The Notes will be offered only to persons reasonably believed to be qualified institutional buyers pursuant to Rule 144A under the Securities Act of 1933, as amended (the “Securities Act”). The offer and sale of the Notes and any shares of Class A common stock of Affirm issuable upon conversion of the Notes, if any, have not been, and will not be, registered under the Securities Act or the securities laws of any other jurisdiction, and unless so registered, the Notes and such shares, if any, may not be offered or sold in the United States except pursuant to an applicable exemption from such registration requirements.

This press release does not constitute an offer to sell or a solicitation of an offer to buy, nor shall there be any offer or sale of, the Notes (or any shares of Class A common stock of Affirm issuable upon conversion of the Notes) in any state or jurisdiction in which the offer, solicitation, or sale would be unlawful prior to the registration or qualification thereof under the securities laws of any such state or jurisdiction.
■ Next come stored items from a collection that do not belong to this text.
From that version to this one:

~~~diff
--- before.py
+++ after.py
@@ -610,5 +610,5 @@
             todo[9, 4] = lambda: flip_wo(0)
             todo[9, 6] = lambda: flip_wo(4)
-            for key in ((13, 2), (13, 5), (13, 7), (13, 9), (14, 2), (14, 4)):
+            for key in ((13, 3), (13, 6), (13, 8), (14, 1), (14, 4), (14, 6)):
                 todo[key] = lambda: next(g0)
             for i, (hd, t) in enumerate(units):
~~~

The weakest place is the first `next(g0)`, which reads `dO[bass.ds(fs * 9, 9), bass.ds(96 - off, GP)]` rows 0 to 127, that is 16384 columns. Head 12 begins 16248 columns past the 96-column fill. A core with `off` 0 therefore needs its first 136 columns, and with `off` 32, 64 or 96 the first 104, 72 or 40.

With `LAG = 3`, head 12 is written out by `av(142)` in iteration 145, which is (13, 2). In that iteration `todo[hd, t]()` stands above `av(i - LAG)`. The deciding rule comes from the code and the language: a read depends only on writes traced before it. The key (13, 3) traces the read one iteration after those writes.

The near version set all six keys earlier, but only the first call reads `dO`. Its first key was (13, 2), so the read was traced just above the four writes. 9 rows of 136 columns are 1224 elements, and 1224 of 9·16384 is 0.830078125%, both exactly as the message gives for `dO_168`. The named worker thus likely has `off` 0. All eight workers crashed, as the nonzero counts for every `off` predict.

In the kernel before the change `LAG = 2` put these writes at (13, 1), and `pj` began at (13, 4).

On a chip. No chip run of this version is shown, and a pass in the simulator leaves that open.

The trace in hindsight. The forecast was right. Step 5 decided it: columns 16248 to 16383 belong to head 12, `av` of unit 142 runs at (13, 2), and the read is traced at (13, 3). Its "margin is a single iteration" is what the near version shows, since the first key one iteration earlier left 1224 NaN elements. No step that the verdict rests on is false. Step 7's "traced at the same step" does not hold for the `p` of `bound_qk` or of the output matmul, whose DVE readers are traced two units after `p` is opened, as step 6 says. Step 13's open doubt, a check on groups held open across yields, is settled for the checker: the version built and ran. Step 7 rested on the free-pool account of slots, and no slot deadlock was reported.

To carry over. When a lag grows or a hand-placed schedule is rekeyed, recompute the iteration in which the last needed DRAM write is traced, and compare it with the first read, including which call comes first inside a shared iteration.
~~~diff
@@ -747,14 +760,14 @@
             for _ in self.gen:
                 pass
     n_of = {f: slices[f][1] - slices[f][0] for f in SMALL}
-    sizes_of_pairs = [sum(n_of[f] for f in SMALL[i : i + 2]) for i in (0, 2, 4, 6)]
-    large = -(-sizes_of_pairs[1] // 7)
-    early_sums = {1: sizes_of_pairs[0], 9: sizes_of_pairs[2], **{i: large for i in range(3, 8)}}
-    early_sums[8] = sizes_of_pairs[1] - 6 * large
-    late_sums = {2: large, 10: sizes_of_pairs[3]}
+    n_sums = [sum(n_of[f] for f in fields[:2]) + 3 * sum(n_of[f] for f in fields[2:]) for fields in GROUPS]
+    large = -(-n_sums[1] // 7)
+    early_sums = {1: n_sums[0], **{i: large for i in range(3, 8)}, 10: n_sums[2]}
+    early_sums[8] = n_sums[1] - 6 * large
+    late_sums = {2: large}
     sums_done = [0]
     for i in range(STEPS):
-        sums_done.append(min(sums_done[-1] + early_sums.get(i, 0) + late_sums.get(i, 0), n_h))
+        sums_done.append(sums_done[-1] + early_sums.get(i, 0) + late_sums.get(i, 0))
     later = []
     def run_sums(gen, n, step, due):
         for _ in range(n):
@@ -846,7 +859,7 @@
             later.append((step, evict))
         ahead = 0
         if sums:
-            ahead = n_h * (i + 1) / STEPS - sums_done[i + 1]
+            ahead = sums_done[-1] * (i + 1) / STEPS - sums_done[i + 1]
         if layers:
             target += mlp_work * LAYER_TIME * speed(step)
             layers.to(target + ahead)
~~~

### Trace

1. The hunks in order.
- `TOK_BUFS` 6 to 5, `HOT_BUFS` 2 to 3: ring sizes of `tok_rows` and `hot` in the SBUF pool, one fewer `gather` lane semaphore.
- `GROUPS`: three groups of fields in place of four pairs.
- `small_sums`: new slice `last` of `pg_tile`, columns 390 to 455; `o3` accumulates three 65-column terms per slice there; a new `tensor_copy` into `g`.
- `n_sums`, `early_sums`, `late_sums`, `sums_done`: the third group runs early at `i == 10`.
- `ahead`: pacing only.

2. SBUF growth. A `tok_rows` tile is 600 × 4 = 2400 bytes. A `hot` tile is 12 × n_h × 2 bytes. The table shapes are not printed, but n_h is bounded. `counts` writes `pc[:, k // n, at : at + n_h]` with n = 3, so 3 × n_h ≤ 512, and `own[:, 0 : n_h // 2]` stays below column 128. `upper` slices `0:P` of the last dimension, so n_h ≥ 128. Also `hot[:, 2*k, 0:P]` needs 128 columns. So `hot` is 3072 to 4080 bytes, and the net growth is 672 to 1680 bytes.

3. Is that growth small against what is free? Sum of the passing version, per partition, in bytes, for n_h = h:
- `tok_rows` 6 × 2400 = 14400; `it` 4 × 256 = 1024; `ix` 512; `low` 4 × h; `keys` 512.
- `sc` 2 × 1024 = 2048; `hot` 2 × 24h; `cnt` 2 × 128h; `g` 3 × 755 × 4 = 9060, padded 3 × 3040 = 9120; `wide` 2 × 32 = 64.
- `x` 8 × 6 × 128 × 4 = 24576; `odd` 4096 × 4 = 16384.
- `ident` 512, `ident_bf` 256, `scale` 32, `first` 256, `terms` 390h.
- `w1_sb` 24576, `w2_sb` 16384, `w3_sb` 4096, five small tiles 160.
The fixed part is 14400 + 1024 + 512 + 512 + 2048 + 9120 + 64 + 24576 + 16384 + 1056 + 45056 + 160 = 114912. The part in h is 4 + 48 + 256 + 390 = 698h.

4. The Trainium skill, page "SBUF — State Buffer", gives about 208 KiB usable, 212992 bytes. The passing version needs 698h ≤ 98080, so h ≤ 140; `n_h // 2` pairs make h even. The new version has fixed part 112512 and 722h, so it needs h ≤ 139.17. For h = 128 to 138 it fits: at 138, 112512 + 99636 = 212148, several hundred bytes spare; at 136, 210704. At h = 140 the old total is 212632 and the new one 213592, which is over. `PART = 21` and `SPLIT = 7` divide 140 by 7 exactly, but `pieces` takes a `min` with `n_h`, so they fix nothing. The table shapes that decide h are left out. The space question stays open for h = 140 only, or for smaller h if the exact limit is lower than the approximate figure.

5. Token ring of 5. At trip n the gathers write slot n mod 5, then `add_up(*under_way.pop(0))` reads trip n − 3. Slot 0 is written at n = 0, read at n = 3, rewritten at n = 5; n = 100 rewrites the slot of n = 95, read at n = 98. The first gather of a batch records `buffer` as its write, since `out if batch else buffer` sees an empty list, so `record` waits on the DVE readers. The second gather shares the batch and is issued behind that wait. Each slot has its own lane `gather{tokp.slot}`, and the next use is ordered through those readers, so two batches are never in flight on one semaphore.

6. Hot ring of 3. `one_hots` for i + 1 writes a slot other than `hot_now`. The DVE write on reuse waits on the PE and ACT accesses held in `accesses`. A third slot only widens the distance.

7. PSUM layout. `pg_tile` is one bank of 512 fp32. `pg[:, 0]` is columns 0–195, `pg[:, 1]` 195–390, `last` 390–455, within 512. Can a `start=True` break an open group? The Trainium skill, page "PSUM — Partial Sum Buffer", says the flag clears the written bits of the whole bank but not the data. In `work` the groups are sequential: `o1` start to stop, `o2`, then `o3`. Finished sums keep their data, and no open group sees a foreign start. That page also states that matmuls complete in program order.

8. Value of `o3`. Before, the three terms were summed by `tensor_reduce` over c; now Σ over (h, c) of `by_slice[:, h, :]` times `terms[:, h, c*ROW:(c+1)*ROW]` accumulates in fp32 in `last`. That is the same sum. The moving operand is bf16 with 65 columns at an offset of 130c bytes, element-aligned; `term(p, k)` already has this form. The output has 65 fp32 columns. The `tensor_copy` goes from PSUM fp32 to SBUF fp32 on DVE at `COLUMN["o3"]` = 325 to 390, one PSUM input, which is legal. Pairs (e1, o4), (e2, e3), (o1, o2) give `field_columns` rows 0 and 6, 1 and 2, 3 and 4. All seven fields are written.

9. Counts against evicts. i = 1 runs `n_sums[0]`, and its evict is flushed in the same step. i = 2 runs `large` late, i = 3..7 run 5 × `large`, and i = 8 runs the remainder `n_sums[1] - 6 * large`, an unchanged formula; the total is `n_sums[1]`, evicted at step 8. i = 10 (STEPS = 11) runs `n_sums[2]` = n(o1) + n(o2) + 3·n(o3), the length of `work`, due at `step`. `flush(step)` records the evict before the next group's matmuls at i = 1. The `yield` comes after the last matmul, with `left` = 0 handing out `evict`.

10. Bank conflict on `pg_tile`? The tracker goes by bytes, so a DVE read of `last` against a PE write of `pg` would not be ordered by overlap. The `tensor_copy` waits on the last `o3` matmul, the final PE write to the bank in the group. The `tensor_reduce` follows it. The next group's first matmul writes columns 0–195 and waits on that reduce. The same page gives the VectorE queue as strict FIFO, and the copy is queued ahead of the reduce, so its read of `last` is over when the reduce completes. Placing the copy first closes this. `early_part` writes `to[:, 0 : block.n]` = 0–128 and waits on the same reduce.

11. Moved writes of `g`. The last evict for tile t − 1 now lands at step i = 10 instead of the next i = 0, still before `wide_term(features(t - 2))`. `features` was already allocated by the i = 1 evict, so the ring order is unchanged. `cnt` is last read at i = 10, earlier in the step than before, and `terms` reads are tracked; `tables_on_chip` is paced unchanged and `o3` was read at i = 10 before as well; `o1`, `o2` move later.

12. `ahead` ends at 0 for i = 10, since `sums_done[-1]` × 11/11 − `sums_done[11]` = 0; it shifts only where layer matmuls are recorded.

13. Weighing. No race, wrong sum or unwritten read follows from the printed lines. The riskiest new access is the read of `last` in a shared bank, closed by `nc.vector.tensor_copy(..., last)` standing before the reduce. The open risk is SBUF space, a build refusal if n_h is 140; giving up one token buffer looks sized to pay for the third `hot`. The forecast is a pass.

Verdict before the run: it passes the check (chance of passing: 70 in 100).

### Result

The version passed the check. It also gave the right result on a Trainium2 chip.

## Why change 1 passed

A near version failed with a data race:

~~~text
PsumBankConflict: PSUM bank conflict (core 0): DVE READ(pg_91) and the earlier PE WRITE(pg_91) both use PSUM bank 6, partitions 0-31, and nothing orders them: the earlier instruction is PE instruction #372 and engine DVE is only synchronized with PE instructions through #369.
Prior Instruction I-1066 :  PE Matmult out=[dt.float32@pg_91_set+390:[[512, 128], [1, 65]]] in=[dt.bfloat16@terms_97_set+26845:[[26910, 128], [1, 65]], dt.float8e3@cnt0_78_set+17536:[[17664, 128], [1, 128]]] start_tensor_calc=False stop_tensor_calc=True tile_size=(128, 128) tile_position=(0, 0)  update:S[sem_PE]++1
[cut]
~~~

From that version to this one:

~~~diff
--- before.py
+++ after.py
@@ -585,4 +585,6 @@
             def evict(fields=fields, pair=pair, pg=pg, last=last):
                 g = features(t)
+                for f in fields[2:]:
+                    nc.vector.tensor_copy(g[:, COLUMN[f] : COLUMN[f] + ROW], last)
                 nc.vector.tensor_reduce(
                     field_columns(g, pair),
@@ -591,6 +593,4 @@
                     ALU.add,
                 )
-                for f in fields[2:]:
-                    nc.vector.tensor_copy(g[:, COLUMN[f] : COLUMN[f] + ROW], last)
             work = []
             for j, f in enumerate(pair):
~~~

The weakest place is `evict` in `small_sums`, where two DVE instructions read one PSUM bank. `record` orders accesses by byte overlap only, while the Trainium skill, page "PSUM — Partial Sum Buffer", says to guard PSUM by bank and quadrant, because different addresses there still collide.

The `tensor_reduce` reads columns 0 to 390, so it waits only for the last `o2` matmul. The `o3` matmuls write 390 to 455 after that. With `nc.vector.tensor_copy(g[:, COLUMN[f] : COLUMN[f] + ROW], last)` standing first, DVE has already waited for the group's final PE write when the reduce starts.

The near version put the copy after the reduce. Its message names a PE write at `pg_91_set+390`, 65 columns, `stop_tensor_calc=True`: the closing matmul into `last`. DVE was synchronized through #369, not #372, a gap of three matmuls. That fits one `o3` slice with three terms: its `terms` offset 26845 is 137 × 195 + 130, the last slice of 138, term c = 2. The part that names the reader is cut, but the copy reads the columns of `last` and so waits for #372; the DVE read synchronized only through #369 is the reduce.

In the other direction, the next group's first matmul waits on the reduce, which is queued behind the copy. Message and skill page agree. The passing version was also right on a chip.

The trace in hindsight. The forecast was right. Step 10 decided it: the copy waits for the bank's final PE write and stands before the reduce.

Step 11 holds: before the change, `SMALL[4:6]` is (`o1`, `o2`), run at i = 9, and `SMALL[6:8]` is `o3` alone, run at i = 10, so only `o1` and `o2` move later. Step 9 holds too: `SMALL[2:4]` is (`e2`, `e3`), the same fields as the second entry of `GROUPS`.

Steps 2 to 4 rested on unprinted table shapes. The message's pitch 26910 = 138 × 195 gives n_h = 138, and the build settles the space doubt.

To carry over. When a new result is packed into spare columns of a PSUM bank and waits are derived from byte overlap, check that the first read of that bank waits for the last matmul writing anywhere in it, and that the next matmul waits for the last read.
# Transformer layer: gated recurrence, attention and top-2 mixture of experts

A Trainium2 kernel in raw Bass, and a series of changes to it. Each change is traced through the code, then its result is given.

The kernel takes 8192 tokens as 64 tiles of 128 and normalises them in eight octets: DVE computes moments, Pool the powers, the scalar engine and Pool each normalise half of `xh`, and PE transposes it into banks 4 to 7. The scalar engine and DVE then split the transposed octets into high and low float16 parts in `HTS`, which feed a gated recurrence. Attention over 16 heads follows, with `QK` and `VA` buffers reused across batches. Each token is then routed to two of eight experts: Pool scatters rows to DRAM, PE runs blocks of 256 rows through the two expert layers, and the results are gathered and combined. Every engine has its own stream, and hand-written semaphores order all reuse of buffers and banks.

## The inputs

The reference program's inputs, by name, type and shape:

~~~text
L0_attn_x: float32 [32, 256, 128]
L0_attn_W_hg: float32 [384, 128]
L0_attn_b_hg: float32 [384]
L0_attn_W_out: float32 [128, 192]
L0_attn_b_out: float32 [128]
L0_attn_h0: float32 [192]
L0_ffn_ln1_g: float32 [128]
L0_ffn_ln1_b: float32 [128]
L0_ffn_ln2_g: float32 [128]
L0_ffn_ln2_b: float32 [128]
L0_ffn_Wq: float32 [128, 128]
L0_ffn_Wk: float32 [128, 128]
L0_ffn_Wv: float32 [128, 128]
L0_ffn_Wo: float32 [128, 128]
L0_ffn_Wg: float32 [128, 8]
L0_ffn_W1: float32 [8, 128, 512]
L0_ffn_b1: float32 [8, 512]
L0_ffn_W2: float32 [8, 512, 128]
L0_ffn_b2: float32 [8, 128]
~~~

Cautionary Note About Forward-Looking Statements

This press release contains forward-looking statements within the meaning of Section 27A of the Securities Act of 1933, as amended (the “Securities Act”), and Section 21E of the Securities Exchange Act of 1934, as amended, that involve risks and uncertainties. All statements other than statements of historical fact contained in this report, including statements regarding the Company’s future results of operations and financial condition, business strategy, and plans and objectives of management for future operations, are forward-looking statements. In some cases, forward-looking statements may be identified by words such as “anticipate,” “believe,” “continue,” “could,” “design,” “estimate,” “expect,” “intend,” “may,” “plan,” “potentially,” “predict,” “project,” “should,” “will,” “would,” or the negative of these terms or other similar expressions. These forward-looking statements include, but are not limited to, statements concerning: the potential offering, including its size, timing and conditionality, the successful completion of this Offering; and the Company’s expected use of proceeds from this Offering.

Forward-looking statements are based on management’s beliefs and assumptions and on information currently available. These forward-looking statements are subject to a number of known and unknown risks, uncertainties and assumptions, including risks described under “Risk Factors” in the offering memorandum for the Offering, the Company’s Annual Report on Form 10-K for the fiscal year ended June 30, 2021 and the Company’s Quarterly Report on Form 10-Q for the fiscal quarter ended September 30, 2021. Except as required by law, the Company undertakes no obligation to update publicly any forward-looking statements for any reason after the date of this press release or to conform these statements to actual results or to changes in our expectations.